Genetics is revolutionizing industrial processes for making everything from antibiotics to plastics. Now, as the Fifteenth Enzyme Engineering Conference heard in Kona, Hawaii, last week, researchers are creating new combinations of genetic sequences and mining them to produce biological catalysts that work more efficiently, more cleanly, and perform tasks never conceived by nature.

Biological catalysts are called 'enzymes'. Enzymes make chemical reactions proceed millions of times more rapidly than if the reacting molecules simply collide. They grab specific molecules and hold them together so they can react to form a new product. For decades, biochemists have used enzymes to produce compounds for agriculture, pharmaceuticals and even washing powders.

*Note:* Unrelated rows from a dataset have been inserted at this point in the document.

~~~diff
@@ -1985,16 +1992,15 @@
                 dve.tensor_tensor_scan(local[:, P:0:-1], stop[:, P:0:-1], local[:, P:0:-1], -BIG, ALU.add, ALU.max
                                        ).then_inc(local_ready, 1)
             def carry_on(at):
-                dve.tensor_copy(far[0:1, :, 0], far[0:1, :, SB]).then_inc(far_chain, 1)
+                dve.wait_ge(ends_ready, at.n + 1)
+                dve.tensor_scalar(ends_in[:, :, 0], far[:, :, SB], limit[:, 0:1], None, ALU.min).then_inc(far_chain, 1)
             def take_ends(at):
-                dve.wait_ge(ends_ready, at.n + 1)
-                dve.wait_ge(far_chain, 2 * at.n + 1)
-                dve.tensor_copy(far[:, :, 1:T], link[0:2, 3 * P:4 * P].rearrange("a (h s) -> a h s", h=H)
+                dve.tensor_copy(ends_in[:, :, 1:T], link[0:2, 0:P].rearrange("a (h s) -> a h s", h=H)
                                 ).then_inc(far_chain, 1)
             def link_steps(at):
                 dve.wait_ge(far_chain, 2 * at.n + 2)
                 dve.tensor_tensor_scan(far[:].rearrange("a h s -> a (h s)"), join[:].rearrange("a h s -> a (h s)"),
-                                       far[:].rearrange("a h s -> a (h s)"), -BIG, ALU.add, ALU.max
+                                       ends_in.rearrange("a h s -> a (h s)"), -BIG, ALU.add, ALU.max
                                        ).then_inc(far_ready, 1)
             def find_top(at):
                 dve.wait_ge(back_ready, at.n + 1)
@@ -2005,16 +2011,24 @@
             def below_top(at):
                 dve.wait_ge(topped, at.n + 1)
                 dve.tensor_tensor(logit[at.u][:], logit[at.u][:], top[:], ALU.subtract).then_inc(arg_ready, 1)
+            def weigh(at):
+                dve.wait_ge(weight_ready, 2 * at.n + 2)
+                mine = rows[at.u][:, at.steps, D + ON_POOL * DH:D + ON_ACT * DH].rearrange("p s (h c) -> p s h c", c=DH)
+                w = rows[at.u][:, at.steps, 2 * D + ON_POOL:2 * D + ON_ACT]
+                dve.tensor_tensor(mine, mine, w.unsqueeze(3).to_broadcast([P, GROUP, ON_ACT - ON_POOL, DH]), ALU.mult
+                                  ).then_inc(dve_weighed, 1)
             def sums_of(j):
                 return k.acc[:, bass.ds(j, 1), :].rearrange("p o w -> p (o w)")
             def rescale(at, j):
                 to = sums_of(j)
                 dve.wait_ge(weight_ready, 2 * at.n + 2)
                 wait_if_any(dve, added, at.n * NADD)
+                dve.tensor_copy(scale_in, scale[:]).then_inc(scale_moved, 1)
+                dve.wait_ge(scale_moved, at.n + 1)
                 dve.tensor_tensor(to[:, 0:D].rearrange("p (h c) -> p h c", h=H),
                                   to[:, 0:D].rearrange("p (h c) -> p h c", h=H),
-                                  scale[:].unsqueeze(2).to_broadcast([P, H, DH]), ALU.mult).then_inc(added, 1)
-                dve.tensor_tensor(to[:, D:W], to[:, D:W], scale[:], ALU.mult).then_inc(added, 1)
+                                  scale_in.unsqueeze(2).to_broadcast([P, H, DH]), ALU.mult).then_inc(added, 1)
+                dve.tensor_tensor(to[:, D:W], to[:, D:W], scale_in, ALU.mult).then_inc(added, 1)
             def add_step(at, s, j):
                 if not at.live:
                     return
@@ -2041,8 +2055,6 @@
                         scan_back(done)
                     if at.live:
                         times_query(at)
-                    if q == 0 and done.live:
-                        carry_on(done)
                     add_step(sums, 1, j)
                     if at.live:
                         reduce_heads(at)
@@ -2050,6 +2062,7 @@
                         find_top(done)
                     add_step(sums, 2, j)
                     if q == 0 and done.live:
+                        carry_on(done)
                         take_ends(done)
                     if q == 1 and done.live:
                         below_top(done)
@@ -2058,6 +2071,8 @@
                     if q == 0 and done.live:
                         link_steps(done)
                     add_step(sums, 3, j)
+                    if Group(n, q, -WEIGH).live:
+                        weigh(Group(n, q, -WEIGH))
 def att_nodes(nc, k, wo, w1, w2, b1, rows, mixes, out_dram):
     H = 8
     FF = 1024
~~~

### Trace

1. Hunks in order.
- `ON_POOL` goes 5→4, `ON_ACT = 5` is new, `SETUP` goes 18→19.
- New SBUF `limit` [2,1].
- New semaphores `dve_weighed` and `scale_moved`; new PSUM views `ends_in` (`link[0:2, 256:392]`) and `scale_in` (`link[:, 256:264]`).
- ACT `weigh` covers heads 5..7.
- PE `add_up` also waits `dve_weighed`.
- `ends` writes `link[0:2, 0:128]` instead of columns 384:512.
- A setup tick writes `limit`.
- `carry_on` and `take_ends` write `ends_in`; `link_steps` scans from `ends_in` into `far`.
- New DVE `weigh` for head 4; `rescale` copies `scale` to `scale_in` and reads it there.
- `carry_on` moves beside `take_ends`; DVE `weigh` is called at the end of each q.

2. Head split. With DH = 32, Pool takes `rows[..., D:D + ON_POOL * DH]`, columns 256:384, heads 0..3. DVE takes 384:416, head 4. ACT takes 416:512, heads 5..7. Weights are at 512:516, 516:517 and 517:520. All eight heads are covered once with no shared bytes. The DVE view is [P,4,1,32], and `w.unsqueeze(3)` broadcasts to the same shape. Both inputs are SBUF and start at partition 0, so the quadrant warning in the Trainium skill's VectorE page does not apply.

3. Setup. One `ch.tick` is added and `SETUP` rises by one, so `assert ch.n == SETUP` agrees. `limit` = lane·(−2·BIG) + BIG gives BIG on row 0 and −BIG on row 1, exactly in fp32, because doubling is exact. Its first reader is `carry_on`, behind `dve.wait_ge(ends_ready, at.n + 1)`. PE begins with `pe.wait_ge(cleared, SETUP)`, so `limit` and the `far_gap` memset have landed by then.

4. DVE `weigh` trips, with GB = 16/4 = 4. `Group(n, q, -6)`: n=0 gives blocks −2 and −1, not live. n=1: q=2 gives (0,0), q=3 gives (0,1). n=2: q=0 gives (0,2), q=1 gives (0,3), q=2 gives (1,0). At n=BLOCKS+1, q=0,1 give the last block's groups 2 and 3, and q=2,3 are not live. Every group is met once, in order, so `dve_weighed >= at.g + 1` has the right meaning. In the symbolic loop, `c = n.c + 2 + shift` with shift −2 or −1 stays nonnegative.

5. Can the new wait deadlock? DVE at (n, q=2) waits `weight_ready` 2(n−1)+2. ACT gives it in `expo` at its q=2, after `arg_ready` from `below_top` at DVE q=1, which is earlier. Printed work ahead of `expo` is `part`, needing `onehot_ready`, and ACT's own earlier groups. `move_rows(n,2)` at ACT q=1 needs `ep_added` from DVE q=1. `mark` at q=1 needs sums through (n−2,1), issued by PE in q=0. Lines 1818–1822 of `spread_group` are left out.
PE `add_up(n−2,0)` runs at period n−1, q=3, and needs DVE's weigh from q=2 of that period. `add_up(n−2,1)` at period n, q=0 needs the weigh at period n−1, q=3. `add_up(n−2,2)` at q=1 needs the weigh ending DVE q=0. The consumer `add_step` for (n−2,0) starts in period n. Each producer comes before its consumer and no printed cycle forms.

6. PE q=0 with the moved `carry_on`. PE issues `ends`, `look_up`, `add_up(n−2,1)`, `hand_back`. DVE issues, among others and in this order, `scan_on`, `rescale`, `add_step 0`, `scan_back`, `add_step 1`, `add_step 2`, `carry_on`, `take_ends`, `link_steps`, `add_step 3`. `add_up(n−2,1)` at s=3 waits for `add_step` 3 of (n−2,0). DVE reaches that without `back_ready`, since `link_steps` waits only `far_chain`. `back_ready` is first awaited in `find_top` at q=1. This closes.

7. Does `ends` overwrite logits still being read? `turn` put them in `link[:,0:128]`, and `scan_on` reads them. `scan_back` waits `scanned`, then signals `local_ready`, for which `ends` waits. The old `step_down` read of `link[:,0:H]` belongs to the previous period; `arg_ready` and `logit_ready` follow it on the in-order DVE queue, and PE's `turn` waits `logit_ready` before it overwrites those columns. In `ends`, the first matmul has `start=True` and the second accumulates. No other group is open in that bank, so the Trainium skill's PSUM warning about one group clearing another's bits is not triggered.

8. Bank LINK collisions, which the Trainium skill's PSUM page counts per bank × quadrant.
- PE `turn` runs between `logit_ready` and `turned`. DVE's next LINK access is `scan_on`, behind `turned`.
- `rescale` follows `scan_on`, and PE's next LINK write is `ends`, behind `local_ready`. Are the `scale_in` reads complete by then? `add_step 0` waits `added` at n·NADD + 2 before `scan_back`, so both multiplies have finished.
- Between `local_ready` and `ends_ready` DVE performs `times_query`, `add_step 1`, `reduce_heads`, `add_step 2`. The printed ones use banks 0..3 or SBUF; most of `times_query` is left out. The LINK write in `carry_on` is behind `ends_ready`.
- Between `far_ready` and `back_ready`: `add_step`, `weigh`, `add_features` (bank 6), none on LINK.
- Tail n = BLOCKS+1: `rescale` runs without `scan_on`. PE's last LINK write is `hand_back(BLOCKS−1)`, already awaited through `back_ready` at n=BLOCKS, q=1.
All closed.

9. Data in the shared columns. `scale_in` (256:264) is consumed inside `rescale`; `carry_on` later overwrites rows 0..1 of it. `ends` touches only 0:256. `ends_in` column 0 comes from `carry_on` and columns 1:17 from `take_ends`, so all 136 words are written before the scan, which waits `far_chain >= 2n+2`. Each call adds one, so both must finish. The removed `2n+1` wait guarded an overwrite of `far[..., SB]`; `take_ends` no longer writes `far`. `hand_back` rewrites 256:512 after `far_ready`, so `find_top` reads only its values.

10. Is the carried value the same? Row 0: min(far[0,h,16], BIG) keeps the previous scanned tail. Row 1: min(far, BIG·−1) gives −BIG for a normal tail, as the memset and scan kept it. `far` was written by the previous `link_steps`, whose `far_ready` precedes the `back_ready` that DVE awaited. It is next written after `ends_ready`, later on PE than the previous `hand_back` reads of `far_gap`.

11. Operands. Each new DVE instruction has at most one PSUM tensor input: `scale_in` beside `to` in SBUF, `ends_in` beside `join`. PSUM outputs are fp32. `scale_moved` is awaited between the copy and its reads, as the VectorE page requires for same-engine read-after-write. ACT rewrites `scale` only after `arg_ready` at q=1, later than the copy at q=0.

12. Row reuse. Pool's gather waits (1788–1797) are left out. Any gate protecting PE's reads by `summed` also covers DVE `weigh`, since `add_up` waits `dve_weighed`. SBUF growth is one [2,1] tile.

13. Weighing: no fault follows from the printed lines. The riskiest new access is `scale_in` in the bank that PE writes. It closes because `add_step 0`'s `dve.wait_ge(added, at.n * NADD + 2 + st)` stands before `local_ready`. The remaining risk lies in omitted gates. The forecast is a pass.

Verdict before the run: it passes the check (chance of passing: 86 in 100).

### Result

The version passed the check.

Until fairly recently, however, these enzymes were identified by laboriously sifting through protein extracts of organisms known to produce useful compounds. Now scientists are using the latest 'gene splicing' techniques to improve upon nature's repertoire of enzymes.

One approach adopted by Diversa, a California biotech company, is to harvest genes encoding useful enzymes from the environment. Diversa is focusing on microbes – an estimated 99% of which are undiscovered – and is searching for these in deep-sea vents, Arctic ice, translucent stones, and other unusual and extreme environments. Eric Mathur, Diversa's Senior Director of Molecular Diversity, reckons that many of these unknown microorganisms will contain new and useful enzymes.

Diversa's technique takes DNA directly from these bacteria, bypassing the usual step where microbes are cultivated in the laboratory – a step that is costly in terms of genetic diversity. But first they separate the microbes from their host organisms – often exotica like Komodo dragon skin or Costa Rican spider gut.

Next they extract DNA from the sample, cut it up into pieces, and transfer the bits to the commonly used laboratory strain of bacteria, Escherichia coli. In this way, a 'library' is produced containing millions of E. coli cells, each producing different proteins encoded by different bits of the harvested genome. The cells are then screened to find the ones that refer to interesting enzymes. This approach has been highly successful, so far yielding over 1,000 unique bioactive molecules.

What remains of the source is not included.